INPUT DATA ->
----
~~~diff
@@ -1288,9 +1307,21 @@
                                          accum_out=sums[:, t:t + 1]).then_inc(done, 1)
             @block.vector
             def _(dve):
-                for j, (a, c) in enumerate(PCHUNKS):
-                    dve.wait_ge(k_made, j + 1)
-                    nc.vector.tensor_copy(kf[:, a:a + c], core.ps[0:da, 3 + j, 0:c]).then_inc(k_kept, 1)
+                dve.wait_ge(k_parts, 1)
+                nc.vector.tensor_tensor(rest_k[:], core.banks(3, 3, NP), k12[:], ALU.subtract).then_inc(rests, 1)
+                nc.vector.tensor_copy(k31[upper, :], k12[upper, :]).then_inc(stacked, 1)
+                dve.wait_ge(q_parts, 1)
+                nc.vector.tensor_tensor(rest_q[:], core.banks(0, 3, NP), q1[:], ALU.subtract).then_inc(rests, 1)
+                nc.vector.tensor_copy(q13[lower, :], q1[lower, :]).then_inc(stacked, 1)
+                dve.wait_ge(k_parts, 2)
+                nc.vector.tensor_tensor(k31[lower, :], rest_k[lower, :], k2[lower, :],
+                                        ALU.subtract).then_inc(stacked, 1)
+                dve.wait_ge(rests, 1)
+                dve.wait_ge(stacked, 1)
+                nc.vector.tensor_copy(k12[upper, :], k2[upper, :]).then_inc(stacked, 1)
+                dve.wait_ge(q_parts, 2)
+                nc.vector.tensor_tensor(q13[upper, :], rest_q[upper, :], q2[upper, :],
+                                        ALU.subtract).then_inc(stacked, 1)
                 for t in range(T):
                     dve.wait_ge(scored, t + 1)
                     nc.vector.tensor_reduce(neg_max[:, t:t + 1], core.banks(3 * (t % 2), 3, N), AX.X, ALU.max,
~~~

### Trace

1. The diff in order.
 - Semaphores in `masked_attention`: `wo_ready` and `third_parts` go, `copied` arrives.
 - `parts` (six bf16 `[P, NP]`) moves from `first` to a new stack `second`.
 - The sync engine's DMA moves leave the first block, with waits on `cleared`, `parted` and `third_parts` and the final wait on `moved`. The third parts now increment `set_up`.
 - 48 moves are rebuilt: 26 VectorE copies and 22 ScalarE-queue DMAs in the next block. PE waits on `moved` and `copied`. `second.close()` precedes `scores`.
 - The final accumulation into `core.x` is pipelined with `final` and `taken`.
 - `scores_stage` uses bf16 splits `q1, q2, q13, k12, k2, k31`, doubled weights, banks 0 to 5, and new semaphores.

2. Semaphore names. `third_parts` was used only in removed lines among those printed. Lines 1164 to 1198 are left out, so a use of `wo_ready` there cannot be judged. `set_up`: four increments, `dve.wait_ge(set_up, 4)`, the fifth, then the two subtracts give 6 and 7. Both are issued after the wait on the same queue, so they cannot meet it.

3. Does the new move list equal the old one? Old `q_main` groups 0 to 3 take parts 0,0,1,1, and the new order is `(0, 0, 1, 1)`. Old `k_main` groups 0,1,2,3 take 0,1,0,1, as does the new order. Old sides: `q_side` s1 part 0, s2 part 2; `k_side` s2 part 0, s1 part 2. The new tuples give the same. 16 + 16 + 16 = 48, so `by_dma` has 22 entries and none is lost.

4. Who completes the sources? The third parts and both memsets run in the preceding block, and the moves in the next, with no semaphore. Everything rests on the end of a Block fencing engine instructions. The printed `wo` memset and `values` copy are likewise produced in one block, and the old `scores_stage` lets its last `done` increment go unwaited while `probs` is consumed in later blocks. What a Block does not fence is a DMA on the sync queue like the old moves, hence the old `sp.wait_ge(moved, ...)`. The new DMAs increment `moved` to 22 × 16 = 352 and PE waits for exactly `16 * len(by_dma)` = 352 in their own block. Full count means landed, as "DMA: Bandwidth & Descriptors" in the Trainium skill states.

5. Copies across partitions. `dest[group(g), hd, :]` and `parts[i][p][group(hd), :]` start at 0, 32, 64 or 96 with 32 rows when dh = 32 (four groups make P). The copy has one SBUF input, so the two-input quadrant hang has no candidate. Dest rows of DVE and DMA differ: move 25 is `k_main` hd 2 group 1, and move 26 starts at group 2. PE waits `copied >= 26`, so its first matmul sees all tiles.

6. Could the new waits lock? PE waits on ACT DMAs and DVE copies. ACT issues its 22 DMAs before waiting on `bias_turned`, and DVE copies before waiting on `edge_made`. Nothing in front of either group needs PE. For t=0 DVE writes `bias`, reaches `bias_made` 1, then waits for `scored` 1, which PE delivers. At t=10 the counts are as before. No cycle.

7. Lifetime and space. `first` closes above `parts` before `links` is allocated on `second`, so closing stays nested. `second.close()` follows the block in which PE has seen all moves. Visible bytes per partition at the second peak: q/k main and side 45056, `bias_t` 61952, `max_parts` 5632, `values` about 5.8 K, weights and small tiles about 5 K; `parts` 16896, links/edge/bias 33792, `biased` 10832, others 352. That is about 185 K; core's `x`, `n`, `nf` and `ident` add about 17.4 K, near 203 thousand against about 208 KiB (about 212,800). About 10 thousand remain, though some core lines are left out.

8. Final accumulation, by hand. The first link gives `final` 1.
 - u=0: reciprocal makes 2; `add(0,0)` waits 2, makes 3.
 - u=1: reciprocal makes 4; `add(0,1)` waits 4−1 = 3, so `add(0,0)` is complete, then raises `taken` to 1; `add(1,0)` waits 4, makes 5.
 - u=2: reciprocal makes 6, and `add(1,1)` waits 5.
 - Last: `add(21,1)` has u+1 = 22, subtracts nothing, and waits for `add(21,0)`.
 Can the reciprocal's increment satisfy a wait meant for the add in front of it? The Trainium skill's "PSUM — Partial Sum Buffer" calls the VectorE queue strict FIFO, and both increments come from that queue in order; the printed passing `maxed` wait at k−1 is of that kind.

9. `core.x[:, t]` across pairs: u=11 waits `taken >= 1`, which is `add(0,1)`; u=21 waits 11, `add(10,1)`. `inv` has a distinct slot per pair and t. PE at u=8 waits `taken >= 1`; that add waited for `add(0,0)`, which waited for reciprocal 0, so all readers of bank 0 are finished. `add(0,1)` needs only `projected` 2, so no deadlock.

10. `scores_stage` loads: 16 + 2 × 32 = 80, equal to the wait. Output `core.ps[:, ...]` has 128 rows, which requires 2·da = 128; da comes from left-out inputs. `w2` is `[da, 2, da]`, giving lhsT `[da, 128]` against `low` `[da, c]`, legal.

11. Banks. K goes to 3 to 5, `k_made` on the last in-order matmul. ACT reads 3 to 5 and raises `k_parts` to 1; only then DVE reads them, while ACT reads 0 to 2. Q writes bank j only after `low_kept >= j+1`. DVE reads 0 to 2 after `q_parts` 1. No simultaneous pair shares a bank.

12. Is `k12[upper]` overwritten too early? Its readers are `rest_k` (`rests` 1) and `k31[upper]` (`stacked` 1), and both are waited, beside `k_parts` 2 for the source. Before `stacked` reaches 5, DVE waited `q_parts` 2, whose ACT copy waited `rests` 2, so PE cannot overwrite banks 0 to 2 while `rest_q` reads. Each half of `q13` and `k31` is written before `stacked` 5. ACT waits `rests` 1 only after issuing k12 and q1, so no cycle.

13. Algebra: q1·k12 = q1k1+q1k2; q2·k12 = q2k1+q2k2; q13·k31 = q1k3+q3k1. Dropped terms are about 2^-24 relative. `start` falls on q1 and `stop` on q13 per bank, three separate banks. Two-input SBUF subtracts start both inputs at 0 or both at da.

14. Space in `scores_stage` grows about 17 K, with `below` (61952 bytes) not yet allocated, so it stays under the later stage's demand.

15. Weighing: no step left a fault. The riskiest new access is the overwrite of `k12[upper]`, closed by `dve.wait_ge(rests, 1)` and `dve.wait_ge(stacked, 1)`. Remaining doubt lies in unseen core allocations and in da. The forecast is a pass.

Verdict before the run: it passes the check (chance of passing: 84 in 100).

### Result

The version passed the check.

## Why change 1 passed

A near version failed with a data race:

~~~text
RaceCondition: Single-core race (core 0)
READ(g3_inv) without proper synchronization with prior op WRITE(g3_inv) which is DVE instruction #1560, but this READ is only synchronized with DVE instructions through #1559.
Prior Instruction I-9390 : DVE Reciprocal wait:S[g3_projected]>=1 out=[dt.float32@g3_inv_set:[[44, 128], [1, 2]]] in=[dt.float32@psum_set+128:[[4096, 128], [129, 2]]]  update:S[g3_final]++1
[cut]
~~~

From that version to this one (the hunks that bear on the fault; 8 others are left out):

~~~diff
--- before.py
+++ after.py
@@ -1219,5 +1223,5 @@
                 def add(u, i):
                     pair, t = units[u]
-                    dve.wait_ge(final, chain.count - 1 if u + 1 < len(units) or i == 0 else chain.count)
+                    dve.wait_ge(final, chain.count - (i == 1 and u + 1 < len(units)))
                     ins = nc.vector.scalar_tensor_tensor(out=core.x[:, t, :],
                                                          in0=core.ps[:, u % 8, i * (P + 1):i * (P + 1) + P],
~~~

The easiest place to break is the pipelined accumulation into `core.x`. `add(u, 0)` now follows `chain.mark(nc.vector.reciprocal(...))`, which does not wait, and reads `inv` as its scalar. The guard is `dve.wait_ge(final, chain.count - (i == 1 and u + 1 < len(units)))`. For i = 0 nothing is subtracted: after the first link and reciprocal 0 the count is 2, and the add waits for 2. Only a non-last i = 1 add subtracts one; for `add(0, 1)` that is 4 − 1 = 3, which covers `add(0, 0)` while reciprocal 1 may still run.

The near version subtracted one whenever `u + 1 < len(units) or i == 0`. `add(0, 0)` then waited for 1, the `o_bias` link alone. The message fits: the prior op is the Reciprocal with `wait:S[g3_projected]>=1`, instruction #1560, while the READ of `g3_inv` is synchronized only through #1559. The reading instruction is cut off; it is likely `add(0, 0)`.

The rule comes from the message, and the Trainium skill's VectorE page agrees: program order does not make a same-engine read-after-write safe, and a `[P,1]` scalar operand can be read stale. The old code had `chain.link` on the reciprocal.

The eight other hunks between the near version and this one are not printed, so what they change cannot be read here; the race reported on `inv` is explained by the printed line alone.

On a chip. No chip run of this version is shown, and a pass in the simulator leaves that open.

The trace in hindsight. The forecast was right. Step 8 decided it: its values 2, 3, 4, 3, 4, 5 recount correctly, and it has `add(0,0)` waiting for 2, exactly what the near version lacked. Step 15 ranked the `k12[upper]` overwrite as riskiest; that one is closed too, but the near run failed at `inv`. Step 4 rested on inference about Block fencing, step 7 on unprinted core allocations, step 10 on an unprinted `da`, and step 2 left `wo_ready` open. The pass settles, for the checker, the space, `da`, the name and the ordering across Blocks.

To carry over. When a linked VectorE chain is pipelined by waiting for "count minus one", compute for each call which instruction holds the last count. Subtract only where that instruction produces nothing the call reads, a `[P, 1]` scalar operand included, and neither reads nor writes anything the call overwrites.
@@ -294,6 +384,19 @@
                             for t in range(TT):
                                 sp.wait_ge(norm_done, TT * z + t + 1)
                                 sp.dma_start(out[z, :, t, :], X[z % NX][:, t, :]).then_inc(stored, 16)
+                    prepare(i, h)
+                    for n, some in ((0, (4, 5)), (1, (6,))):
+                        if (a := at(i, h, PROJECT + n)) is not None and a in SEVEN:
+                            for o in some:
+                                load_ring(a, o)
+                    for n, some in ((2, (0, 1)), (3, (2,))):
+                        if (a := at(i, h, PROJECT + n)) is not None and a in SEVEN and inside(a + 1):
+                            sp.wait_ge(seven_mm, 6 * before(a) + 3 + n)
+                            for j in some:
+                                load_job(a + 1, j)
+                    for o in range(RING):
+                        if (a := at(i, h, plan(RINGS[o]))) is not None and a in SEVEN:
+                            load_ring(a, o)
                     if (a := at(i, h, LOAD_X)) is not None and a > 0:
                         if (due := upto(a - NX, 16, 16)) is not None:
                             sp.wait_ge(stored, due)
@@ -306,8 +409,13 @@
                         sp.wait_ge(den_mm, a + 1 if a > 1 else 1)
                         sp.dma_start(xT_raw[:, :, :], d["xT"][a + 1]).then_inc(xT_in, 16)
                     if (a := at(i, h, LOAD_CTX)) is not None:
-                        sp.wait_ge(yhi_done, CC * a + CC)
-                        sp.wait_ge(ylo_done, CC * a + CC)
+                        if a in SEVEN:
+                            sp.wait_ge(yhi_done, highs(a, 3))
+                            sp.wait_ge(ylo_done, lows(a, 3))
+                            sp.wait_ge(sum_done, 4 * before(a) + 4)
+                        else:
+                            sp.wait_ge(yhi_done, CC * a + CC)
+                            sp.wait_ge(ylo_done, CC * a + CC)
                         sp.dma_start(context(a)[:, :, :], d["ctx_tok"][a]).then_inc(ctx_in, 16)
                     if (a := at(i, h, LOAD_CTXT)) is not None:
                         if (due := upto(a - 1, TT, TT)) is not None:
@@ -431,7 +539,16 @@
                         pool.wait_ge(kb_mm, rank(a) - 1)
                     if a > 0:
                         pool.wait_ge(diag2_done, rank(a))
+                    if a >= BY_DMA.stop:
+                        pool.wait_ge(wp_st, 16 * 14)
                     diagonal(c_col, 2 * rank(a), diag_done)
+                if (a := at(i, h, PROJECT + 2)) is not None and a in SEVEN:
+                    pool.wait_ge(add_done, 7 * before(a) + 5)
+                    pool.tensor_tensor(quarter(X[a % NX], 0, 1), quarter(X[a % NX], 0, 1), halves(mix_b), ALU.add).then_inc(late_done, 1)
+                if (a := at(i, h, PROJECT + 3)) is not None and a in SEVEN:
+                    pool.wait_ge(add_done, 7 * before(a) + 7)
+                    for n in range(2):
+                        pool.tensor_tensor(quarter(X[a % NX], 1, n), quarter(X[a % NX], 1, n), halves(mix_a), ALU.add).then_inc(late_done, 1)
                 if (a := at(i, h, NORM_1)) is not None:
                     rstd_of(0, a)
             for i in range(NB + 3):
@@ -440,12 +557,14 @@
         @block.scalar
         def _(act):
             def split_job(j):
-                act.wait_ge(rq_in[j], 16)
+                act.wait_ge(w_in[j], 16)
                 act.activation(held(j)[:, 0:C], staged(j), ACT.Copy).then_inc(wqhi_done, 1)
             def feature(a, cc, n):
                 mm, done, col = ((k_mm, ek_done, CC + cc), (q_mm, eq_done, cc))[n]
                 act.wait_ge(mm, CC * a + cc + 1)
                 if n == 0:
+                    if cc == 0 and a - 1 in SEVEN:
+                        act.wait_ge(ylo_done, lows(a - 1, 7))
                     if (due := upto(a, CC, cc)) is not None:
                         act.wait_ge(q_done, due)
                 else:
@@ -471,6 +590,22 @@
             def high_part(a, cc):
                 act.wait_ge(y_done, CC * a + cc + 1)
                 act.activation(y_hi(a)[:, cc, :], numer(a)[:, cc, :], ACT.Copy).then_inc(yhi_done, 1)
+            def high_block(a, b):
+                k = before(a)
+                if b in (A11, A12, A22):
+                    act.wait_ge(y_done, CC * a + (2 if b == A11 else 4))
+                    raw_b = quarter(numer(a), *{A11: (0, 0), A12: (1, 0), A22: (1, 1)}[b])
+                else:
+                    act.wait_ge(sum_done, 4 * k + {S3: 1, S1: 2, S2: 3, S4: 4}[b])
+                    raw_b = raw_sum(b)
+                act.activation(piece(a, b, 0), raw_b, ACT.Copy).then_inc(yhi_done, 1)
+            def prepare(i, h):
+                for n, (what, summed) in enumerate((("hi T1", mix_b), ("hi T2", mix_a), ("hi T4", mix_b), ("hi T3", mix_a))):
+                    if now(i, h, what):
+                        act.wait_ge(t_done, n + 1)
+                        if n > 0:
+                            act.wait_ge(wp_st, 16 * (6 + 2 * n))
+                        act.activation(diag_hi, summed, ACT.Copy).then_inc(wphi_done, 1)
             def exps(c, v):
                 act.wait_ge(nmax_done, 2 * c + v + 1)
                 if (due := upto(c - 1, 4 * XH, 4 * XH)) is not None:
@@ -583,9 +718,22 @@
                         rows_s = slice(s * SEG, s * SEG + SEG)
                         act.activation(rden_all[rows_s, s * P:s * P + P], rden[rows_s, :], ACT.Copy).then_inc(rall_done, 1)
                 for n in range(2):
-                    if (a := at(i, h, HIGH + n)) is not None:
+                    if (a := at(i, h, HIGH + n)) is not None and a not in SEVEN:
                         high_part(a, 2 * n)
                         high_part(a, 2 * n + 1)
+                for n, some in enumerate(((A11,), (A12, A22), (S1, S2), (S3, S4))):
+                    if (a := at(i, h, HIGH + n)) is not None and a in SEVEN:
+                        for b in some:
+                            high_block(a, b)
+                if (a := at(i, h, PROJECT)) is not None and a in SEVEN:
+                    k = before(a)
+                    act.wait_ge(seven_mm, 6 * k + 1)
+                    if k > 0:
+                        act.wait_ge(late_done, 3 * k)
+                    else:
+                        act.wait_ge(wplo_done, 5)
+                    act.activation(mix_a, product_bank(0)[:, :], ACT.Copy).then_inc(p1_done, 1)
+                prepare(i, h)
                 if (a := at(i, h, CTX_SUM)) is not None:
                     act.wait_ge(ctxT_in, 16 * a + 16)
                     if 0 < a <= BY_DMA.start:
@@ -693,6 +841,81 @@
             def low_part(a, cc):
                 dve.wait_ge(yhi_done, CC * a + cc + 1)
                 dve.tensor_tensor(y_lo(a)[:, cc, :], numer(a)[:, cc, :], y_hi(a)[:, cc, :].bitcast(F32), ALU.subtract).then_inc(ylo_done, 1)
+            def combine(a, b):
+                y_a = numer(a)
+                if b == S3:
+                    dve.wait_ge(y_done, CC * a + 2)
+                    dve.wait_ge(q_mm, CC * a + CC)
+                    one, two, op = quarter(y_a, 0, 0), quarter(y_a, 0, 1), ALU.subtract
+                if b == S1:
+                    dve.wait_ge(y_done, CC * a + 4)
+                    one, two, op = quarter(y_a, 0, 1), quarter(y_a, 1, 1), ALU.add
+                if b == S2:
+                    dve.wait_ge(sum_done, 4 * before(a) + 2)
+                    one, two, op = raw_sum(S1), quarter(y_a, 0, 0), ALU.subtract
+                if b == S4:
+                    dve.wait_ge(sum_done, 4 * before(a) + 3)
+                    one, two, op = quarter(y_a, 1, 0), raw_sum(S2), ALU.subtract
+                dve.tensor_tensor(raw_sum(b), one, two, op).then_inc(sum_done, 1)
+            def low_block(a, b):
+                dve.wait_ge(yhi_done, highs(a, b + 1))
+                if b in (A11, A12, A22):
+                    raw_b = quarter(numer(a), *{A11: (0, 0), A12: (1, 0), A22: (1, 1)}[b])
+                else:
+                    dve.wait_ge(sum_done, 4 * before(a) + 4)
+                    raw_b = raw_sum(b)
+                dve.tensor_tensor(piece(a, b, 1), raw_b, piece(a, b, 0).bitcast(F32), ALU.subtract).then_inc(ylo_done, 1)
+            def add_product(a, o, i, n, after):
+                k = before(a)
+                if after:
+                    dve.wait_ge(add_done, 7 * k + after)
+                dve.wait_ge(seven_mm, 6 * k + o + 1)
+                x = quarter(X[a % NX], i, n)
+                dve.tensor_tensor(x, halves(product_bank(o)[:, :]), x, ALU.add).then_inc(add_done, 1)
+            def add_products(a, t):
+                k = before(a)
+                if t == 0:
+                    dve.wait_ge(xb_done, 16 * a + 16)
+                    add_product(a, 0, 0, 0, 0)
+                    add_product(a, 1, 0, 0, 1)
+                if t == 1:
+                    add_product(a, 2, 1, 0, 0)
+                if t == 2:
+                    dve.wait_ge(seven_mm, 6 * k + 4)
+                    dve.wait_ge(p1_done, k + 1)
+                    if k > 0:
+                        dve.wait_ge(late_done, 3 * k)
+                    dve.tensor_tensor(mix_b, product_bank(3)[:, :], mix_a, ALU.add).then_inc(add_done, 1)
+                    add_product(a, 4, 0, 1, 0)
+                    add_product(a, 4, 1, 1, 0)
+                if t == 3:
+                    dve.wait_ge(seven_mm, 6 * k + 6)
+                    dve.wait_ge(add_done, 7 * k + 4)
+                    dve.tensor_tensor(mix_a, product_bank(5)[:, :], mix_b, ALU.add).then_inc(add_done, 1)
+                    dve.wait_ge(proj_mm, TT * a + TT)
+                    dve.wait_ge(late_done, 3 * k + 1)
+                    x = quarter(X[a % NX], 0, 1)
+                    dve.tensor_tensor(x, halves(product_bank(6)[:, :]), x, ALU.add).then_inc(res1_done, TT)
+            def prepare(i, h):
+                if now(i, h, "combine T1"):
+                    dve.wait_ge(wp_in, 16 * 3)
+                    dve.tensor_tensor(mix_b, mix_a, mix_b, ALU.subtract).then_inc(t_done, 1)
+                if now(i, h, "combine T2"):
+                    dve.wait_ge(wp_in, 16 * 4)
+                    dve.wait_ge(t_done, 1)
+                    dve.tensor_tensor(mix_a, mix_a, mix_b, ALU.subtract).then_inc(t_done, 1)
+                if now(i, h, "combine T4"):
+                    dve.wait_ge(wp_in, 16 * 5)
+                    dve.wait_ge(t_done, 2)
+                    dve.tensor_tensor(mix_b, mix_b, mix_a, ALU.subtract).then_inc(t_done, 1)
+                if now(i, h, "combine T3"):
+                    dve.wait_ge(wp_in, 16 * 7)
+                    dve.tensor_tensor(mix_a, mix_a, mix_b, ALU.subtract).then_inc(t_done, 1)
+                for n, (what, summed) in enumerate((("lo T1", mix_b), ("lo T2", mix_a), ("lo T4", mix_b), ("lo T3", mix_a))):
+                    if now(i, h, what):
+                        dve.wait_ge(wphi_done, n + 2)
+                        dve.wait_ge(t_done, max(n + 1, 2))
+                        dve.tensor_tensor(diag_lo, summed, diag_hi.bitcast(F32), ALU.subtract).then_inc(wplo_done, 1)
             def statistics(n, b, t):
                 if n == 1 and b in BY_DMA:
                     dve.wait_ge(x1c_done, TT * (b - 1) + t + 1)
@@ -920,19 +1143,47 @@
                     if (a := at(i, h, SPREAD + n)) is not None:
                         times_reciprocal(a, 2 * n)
----
TASK DETAILS -> Your answer must consist of every line from the listing that holds the string "front".

ANSWER SECTION ->
6. Could the new waits lock? PE waits on ACT DMAs and DVE copies. ACT issues its 22 DMAs before waiting on `bias_turned`, and DVE copies before waiting on `edge_made`. Nothing in front of either group needs PE. For t=0 DVE writes `bias`, reaches `bias_made` 1, then waits for `scored` 1, which PE delivers. At t=10 the counts are as before. No cycle.
 Can the reciprocal's increment satisfy a wait meant for the add in front of it? The Trainium skill's "PSUM — Partial Sum Buffer" calls the VectorE queue strict FIFO, and both increments come from that queue in order; the printed passing `maxed` wait at k−1 is of that kind.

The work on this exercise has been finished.